Scrap of the week #29


After a relative dearth of scraps, here’s a whole slew to make up for it. I hope you can handle  all the excitement!


Rail fence quilt top

This exuberant patchwork quilt-top was made by my Pennsylvanian grandmother. It’s a simple machine-pieced single quilt top which was not completed.

It isn’t fancy: a thrown-together-fast strip pattern called ‘rail fence’. Each little strip measures about three inches by one.

To make rail fence, three strips are joined to make one square block. The blocks are then arranged (one vertical, one horizontal, etc) and joined into strips, the strips then joined to build up the entire quilt top. Simple, but lively. It seems to me that the  placing and piecing haven’t been sweated over too much: this is a hap quilt, the pieces falling pretty much where they will. The lines of stitching are a little rough-and-ready too. But Nana had plenty of children, grandchildren and great-grandchildren and didn’t have time to spare on perfectionism.


Rail fence patchwork

The workmanship and provenance may not be grand, but these scraps are like little jewels to me. I know that some of them came from humble feedsacks. Others were cut from plain fabrics bought by the yard. I’m sure Nana would have kept precious scraps a long while. She grew up on a farm, one of fourteen children, and resources were scarce. I think she’d have been conservative, therefore, so maybe some of these fabrics date to way back whenever. She worked in a shirt factory for a while (in the 1910s, I think) so I wonder if any of these could be shirt offcuts.

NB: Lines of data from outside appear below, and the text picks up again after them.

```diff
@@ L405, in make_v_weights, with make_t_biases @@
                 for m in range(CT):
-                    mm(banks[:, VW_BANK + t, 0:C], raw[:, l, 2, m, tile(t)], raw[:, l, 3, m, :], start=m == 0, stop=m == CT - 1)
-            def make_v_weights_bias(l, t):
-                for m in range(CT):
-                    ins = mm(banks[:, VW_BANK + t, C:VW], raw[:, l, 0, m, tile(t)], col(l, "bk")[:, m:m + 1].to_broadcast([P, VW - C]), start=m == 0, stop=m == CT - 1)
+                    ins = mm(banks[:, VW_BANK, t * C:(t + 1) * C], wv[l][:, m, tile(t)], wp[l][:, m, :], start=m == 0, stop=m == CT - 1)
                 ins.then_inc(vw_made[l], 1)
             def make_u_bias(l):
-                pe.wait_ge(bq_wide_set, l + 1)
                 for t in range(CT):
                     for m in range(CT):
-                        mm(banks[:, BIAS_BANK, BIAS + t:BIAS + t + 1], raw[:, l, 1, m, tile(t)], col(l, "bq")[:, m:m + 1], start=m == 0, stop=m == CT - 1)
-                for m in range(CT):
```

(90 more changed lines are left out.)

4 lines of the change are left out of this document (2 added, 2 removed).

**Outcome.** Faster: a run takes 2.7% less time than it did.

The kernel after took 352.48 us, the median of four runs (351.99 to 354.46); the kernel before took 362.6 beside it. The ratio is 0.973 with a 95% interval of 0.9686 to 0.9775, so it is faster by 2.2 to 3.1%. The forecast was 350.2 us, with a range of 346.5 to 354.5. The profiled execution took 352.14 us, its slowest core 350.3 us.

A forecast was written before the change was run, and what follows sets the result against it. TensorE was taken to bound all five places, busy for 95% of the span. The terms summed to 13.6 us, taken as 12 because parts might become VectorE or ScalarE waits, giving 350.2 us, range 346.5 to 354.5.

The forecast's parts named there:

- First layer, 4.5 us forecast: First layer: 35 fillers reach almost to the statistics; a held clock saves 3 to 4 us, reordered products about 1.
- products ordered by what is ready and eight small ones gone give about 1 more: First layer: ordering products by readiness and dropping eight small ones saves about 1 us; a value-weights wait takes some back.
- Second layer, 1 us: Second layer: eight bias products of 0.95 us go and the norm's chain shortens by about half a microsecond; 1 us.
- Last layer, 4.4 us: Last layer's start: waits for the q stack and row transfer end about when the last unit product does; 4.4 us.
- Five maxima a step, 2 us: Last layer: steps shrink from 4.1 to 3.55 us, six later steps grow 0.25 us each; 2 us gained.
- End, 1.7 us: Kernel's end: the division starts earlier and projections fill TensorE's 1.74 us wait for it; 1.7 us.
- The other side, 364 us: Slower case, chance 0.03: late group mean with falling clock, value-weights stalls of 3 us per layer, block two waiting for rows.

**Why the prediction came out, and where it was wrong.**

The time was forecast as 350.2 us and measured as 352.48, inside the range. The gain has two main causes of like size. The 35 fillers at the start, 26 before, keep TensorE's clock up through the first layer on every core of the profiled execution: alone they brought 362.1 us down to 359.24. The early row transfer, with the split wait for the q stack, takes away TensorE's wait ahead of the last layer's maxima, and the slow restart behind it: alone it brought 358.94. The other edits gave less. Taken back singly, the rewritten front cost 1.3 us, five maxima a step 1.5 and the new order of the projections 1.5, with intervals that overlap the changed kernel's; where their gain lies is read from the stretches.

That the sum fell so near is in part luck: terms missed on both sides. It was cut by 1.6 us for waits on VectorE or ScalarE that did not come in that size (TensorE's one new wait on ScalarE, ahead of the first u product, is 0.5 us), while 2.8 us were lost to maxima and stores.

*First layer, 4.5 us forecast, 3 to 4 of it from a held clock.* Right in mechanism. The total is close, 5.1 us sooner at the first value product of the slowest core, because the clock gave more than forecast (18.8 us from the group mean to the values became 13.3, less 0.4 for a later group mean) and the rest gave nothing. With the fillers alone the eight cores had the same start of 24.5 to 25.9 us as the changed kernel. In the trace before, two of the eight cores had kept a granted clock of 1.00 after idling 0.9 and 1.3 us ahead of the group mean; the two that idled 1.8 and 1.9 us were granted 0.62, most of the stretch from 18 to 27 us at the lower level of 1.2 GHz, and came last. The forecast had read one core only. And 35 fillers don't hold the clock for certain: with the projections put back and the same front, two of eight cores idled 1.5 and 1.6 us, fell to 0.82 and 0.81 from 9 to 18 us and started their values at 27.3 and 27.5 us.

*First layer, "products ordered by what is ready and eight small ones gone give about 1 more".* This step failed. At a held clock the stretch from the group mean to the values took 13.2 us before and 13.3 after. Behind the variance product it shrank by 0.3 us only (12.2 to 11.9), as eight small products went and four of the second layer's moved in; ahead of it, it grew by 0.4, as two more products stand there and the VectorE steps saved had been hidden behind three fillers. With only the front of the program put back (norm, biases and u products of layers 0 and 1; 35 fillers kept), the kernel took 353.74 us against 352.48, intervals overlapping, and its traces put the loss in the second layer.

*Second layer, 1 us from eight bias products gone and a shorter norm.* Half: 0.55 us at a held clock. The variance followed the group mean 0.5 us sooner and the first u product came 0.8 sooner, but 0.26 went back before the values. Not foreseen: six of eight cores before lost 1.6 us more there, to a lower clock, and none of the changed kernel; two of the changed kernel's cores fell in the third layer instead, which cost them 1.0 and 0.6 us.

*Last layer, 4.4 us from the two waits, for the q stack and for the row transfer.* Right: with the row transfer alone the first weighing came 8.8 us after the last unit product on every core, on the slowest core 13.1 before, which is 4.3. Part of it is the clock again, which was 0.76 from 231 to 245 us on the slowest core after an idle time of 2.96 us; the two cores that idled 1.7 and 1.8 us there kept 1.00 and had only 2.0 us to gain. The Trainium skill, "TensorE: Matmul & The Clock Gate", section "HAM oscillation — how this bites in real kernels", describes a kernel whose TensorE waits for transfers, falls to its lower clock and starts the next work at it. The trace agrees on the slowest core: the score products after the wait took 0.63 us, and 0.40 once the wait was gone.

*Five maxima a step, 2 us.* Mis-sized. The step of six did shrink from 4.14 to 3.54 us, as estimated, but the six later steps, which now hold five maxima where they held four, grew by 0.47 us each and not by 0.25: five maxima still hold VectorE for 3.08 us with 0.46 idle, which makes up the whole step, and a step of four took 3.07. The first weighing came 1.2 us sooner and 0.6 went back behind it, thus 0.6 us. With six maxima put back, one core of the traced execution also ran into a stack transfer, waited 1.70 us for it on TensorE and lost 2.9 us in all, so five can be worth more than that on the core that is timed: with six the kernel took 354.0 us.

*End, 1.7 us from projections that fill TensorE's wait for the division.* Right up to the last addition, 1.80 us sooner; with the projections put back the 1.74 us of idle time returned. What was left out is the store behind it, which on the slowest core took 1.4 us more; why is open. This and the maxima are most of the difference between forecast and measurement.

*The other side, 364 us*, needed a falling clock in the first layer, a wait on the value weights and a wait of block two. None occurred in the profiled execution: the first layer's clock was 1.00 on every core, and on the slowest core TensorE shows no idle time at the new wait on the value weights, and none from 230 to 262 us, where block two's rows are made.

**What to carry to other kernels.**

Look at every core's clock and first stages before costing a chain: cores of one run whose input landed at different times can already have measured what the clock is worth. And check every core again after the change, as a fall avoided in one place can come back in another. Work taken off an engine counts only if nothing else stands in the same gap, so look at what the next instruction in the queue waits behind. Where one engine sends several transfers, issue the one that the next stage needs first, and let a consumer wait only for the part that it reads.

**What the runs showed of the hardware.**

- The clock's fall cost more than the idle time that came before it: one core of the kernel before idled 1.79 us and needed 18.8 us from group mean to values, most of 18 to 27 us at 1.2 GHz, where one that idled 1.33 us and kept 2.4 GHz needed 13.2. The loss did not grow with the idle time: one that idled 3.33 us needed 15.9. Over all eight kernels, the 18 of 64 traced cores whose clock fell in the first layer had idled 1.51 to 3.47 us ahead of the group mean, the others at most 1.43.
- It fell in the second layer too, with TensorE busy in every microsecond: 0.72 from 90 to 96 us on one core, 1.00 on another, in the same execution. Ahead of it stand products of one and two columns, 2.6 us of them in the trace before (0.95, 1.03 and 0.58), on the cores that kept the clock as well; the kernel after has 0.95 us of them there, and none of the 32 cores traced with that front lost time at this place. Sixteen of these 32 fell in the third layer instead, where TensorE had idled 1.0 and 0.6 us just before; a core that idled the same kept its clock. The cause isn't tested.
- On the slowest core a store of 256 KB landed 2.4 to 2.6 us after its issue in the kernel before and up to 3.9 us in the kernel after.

My mother used to tell me that some of these prints featured in her childhood clothes from the late 1920s and 1930s. Other scraps are a little later. I don’t know exactly when Nana made it; it could possibly date any time up to the late ’70s. I’m not sure precisely when she stopped sewing; she had bad arthritis in her hands and I think she’d stopped for a while before she died in the 1980s.


Rail fence close-up

A few people have suggested I complete this quilt. But I’m reluctant to. I feel that the WIP tells its own special story and has its own value; I’m reluctant to meddle with this time-capsule. But I’d love to ask you: if it were your grandmother’s handiwork, what would you do? Finish? Or leave it as is? And why? Have you finished off your own grandmother’s (or your mother’s) quilt? Did you feel you owed that to her? All valid points! Please do take just a moment to share your thoughts. I love to hear them. Thank you!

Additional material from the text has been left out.